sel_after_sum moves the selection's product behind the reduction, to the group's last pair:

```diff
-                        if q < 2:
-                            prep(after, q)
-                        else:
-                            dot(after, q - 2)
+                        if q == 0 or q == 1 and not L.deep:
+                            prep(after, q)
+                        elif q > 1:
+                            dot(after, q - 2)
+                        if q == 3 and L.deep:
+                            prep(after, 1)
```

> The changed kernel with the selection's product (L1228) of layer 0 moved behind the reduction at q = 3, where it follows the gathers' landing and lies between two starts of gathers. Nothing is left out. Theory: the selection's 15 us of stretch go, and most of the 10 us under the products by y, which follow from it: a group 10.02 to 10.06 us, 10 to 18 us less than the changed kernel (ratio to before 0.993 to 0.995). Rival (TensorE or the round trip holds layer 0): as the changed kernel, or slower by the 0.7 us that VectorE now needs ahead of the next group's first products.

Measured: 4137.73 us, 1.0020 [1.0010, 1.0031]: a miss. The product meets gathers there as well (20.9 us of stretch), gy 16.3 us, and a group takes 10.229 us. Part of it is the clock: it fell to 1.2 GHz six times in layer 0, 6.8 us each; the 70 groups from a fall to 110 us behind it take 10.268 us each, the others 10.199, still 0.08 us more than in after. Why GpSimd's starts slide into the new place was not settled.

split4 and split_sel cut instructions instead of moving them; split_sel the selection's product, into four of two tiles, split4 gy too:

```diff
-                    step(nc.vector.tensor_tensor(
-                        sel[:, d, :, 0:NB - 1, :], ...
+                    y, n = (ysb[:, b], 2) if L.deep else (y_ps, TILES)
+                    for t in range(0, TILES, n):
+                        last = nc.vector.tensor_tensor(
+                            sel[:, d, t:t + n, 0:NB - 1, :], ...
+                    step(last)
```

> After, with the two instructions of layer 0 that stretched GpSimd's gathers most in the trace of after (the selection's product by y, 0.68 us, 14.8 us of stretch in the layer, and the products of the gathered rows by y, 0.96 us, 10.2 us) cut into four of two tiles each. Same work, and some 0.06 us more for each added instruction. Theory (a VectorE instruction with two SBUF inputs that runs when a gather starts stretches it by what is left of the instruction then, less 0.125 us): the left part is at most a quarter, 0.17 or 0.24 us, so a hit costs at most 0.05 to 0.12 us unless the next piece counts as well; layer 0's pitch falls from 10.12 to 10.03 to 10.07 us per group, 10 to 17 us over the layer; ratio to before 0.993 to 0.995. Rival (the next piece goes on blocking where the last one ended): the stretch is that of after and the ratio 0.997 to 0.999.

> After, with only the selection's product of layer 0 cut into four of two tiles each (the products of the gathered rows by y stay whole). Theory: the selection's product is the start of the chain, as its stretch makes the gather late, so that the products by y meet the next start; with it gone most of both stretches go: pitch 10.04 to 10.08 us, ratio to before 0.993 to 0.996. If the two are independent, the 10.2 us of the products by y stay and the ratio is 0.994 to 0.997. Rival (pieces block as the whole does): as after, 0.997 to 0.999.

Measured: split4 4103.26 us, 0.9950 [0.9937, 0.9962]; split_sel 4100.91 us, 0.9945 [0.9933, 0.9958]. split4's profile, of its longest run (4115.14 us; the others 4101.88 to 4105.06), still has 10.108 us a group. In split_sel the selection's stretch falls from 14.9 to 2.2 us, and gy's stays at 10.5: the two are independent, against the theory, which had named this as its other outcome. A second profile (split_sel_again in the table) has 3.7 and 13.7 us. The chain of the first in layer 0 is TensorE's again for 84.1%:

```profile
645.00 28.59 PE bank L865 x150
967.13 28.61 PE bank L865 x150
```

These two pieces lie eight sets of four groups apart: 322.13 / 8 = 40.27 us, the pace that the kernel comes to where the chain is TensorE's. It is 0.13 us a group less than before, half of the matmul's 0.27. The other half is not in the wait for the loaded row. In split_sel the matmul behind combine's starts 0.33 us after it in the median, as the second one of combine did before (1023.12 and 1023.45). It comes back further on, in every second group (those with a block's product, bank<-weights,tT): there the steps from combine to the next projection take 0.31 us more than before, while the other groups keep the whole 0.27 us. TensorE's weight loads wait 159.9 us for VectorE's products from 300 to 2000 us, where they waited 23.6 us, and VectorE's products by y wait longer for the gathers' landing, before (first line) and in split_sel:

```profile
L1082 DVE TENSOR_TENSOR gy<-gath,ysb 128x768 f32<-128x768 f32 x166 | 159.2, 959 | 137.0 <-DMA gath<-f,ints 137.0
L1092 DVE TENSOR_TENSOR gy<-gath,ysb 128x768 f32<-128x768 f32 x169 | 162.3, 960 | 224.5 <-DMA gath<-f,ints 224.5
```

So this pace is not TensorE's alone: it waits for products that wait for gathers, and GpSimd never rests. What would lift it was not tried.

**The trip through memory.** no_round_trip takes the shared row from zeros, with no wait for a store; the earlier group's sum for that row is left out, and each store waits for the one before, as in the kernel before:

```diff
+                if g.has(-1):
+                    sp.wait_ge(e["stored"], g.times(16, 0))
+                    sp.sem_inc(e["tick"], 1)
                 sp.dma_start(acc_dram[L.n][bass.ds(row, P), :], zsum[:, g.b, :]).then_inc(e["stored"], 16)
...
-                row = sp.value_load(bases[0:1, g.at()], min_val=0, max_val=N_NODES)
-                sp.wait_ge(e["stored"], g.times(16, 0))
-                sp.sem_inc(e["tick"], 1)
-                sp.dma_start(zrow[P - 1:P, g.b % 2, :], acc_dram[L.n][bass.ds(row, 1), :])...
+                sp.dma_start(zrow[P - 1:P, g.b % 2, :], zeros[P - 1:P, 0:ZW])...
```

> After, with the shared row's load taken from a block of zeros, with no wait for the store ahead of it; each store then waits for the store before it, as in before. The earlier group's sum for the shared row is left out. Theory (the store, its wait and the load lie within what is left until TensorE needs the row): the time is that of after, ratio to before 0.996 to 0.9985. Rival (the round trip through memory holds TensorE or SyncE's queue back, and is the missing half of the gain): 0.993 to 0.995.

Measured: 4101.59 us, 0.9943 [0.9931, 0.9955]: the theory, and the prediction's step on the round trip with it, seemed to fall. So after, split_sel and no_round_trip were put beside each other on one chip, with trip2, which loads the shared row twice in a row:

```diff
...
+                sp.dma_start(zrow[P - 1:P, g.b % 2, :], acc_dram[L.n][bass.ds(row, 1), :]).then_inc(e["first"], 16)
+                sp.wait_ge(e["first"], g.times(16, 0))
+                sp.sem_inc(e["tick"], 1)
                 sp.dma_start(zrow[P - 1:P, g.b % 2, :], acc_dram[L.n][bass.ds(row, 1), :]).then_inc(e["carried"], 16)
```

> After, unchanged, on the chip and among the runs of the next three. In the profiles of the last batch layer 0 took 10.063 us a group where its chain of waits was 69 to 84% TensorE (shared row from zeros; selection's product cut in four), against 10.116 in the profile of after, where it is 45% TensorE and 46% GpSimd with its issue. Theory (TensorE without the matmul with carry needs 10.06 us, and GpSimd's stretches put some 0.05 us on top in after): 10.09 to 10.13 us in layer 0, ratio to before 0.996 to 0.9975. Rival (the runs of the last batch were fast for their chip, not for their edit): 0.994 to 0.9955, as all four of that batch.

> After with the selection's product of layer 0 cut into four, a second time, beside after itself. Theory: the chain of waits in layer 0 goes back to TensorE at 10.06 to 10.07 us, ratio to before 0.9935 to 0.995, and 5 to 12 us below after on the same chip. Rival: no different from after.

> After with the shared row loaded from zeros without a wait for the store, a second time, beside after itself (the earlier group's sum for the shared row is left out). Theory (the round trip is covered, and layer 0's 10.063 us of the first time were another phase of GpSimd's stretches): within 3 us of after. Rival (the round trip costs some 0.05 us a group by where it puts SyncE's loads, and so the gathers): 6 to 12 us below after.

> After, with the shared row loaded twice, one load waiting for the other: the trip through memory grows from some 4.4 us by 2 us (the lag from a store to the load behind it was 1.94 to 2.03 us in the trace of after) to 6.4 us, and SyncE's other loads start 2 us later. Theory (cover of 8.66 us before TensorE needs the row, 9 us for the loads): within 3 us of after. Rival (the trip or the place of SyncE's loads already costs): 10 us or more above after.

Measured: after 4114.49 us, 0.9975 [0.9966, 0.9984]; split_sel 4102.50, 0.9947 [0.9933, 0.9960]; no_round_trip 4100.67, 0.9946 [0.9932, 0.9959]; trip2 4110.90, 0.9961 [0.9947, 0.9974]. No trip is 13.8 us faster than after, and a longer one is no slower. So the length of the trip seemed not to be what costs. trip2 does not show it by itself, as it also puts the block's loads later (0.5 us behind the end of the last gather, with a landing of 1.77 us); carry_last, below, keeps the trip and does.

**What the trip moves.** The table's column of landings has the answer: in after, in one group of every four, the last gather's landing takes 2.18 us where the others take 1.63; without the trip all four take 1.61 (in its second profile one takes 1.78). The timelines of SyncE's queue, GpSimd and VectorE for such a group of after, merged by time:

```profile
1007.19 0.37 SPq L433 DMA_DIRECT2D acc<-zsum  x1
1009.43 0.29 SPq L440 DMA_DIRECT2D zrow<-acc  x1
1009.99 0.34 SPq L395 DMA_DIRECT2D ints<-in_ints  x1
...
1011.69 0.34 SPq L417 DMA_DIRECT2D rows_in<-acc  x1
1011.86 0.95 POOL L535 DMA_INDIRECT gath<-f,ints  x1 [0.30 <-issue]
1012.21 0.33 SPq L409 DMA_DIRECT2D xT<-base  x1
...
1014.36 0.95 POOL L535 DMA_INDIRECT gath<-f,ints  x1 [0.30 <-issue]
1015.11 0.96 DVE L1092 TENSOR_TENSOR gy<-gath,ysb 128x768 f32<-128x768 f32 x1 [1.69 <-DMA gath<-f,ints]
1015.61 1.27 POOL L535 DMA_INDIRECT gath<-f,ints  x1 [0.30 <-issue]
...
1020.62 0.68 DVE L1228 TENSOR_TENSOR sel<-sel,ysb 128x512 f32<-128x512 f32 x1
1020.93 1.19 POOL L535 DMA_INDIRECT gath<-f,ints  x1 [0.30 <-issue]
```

====

Task to carry out:
If a line of the listing above holds the string "pieces", copy it.

Task output:
> After, with only the selection's product of layer 0 cut into four of two tiles each (the products of the gathered rows by y stay whole). Theory: the selection's product is the start of the chain, as its stretch makes the gather late, so that the products by y meet the next start; with it gone most of both stretches go: pitch 10.04 to 10.08 us, ratio to before 0.993 to 0.996. If the two are independent, the 10.2 us of the products by y stay and the ratio is 0.994 to 0.997. Rival (pieces block as the whole does): as after, 0.997 to 0.999.
These two pieces lie eight sets of four groups apart: 322.13 / 8 = 40.27 us, the pace that the kernel comes to where the chain is TensorE's. It is 0.13 us a group less than before, half of the matmul's 0.27. The other half is not in the wait for the loaded row. In split_sel the matmul behind combine's starts 0.33 us after it in the median, as the second one of combine did before (1023.12 and 1023.45). It comes back further on, in every second group (those with a block's product, bank<-weights,tT): there the steps from combine to the next projection take 0.31 us more than before, while the other groups keep the whole 0.27 us. TensorE's weight loads wait 159.9 us for VectorE's products from 300 to 2000 us, where they waited 23.6 us, and VectorE's products by y wait longer for the gathers' landing, before (first line) and in split_sel:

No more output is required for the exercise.